I did a grep search for taxonomy tables being referenced in my site's codebase, and it came back with nothing worse than unused devel_generate.module, unused core taxonomy, and our taxonomy wrapper; plus purely read access in Views, Token, Pathauto, img_assist, Forum, and a couple more occassions in core (which is all OK).
So, I believe this is OK to proceed. In fact, this is a simple task, because the central caching function is already in place, as well as the whole cache-flushing part, so we only just need to wrap the actual code in functions into a simple cache-fetching structure, and that's all.

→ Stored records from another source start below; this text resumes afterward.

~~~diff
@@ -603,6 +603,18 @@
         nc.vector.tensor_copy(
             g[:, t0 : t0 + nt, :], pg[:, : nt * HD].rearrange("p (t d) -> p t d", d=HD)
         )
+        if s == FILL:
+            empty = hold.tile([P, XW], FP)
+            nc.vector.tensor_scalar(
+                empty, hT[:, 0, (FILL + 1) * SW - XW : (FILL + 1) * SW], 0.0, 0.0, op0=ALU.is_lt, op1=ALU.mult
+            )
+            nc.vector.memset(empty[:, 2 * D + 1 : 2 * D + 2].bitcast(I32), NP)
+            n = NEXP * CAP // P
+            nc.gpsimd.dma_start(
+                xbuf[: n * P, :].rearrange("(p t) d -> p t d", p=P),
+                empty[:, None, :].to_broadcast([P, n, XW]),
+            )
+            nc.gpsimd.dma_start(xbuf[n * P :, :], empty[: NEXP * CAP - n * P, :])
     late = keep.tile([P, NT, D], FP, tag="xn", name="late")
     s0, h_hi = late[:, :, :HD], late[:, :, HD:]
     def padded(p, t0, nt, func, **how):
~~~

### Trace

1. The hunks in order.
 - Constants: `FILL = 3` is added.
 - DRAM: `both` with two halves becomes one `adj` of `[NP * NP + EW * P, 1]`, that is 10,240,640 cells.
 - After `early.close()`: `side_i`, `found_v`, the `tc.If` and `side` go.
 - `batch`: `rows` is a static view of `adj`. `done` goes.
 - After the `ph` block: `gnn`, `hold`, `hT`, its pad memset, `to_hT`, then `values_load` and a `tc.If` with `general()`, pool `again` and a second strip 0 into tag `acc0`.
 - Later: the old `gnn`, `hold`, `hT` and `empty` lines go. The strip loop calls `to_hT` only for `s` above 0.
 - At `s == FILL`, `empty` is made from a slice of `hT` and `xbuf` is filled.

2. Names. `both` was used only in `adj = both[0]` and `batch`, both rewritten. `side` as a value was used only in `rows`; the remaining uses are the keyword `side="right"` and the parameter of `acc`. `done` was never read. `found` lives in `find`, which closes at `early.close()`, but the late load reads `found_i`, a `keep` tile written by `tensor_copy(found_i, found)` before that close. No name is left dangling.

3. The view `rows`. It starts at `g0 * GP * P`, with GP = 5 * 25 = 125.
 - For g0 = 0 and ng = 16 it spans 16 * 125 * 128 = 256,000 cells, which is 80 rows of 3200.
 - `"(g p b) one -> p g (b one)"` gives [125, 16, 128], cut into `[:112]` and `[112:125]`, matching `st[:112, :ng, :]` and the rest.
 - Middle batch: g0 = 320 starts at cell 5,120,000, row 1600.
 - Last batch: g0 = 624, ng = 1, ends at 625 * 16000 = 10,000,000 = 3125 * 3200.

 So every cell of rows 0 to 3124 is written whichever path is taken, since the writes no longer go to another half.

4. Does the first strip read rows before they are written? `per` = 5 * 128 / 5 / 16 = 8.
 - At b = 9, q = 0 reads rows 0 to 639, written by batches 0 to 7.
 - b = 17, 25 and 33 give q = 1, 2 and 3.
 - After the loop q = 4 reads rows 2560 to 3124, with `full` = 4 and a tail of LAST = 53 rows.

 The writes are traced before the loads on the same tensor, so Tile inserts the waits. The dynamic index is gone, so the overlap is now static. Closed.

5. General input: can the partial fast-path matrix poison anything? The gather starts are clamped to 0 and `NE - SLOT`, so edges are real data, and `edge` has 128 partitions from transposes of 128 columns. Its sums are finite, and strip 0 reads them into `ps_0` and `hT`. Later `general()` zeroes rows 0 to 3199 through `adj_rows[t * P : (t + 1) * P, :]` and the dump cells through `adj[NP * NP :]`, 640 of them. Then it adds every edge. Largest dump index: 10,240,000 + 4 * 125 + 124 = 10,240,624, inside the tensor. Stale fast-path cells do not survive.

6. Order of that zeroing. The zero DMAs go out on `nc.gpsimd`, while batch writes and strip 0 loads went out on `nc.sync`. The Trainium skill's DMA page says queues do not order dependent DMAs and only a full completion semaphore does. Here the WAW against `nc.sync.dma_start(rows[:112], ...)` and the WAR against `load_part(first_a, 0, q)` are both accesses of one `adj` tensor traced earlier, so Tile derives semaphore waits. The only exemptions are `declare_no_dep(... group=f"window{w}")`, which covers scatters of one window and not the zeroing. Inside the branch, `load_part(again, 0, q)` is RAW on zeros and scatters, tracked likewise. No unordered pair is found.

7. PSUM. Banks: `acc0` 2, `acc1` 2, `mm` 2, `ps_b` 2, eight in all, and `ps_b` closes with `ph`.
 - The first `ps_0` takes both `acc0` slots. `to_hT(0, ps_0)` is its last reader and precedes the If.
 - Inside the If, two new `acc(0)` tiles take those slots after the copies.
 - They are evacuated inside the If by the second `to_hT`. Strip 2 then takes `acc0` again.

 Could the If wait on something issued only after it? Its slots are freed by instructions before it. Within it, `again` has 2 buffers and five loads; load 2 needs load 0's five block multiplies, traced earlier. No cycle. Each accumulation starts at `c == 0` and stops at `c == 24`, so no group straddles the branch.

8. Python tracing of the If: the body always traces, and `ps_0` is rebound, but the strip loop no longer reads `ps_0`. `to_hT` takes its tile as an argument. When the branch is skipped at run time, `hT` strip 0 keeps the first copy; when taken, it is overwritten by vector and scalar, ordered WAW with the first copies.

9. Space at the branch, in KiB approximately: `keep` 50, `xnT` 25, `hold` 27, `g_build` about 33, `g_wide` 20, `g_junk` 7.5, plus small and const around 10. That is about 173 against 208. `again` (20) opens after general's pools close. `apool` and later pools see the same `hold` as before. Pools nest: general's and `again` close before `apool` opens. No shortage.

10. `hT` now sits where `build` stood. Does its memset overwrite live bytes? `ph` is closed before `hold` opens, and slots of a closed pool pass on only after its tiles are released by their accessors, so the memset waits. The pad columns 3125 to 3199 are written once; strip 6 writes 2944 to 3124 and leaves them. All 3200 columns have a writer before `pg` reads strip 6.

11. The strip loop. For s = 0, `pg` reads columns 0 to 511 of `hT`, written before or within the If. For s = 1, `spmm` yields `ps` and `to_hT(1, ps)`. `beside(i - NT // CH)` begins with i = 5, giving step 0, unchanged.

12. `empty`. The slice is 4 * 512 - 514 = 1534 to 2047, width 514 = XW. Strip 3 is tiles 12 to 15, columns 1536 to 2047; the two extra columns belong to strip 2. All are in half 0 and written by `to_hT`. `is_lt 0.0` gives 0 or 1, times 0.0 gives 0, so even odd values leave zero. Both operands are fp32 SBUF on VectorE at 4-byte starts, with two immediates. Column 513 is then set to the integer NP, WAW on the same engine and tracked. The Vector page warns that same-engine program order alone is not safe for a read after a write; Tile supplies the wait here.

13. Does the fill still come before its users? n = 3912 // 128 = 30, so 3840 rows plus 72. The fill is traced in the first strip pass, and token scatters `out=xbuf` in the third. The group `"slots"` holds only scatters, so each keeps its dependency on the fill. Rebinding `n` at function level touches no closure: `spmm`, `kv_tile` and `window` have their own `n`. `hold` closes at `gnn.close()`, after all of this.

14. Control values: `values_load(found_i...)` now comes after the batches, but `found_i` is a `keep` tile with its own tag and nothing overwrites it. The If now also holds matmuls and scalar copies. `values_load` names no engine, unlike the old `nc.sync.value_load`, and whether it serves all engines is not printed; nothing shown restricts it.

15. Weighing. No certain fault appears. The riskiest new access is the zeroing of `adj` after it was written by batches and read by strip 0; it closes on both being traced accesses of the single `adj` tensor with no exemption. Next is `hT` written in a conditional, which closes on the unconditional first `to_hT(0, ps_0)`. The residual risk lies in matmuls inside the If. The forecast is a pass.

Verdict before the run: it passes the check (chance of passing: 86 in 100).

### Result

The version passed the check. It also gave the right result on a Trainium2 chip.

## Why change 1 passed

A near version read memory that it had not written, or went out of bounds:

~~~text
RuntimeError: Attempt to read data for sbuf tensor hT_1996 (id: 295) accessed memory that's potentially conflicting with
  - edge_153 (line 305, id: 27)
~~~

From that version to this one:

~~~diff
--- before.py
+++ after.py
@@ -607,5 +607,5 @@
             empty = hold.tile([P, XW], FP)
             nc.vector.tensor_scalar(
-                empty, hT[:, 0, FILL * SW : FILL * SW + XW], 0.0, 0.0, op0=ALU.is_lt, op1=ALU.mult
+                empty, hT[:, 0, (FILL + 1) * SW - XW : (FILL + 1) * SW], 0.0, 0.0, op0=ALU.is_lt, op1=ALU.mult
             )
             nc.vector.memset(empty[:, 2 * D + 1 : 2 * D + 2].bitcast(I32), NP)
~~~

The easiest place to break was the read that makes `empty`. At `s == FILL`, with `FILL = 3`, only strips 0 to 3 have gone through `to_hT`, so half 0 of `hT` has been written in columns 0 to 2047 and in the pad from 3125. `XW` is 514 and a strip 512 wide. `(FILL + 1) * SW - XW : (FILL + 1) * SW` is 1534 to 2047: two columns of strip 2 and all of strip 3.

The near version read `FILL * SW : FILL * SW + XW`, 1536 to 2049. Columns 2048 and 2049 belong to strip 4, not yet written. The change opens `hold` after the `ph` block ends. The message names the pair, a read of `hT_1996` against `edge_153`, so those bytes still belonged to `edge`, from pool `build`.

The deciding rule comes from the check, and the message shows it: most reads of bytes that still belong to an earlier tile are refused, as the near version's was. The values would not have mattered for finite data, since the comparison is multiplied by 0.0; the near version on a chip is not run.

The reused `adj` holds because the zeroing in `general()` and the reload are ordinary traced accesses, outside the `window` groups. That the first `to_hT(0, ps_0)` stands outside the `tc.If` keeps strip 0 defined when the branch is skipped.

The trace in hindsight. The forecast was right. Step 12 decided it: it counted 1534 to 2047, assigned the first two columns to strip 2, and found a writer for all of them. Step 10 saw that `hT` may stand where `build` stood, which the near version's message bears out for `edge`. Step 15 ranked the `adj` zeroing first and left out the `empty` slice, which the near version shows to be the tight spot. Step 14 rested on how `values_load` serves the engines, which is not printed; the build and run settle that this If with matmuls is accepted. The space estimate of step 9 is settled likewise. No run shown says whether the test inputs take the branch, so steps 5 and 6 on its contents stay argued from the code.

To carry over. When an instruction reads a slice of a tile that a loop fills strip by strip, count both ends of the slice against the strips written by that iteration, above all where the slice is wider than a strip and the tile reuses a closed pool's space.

I hope to tackle this as time permits, but any help is welcome.

#1
So, I rolled a patch for this. It's just a straightforward conversion of the taxonomy wrapper legacy data-loaders to the category caching pattern, very similar to what my pre-rc1 patch did in category.inc counterparts. This obviously means a lot of indentation changes (wrapping existing code into conditional blocks), but apart from a few static variables being replaced by our central caching (occasionally leading to simplified array-keys), there's no change in fact.
We don't need explicit cache flushing in taxonomy wrapper, because all saves are automatically accompanied by node_save() [as long as we're not in serious trouble with the wrapper in general].
---------------------
The patch also includes one additional fix in category.inc, which is a follow-up fix after my previous performance patch. There's a small weirdness in existing code, that forced me to adopt inefficient caching pattern in category_get_tree() on quick look, previously:
category_get_tree() have a strange condition in the first block of processing, whose results we store in cache:
if (!$distant && $depth == 0)This part of code is just some sort of sanity check, enforcing that the current container is a root parent of the category (even if it means a change to the parent property on the category). Bypassing that check in case of distant parenting is fine, but why check for depth? This is a recursive function, so we'll only do that check on first iteration - then the result is cached (and it always WAS cached, in a static at least), so the check for depth won't have any effect on further iterations anyway. It doesn't do anything unless we call the function with an arbitrary $depth - which is documented as "internal use only" argument.
Also, the check is already done in the query (through $distant_sql), as far as c.cnid is sufficient, and if we wanted to check for orphaned categories in the other hand, we might need to check all the way up to the root of the tree. So this check is quite weird to my eyes. I'm going to take a closer look if time permits (check where and why it was added, if I can find it).
Having $depth inside the loop, strictly taken, requires the $depth to be in the cache key too, and so short-circuits caching for the recursive processing [each recursion getting new cache entry] - and that's really bad. Since it obviously didn't work with the old static caching too, and since $depth is always zero on first (cached) iteration (unless "internal use only" argument got abused somehow), I'm removing the $depth from the cached part for now. All the existing calls to category_get_tree() in category package either pass nothing, or the default -1 value as $depth anyway (so cached data are generated with the $depth condition always true).
-------------------------
I'm going to further test this patch in a few days (also put it to my live site, along with my other patches). I'll report back then.
#2
Thanks, JirkaRybka. Please post follow-up patches if you have further improvements to this one.
Committed to HEAD.
#3
Thanks. This patch is running on my production site all the time since it was posted here, without any problems. So I believe it's really OK.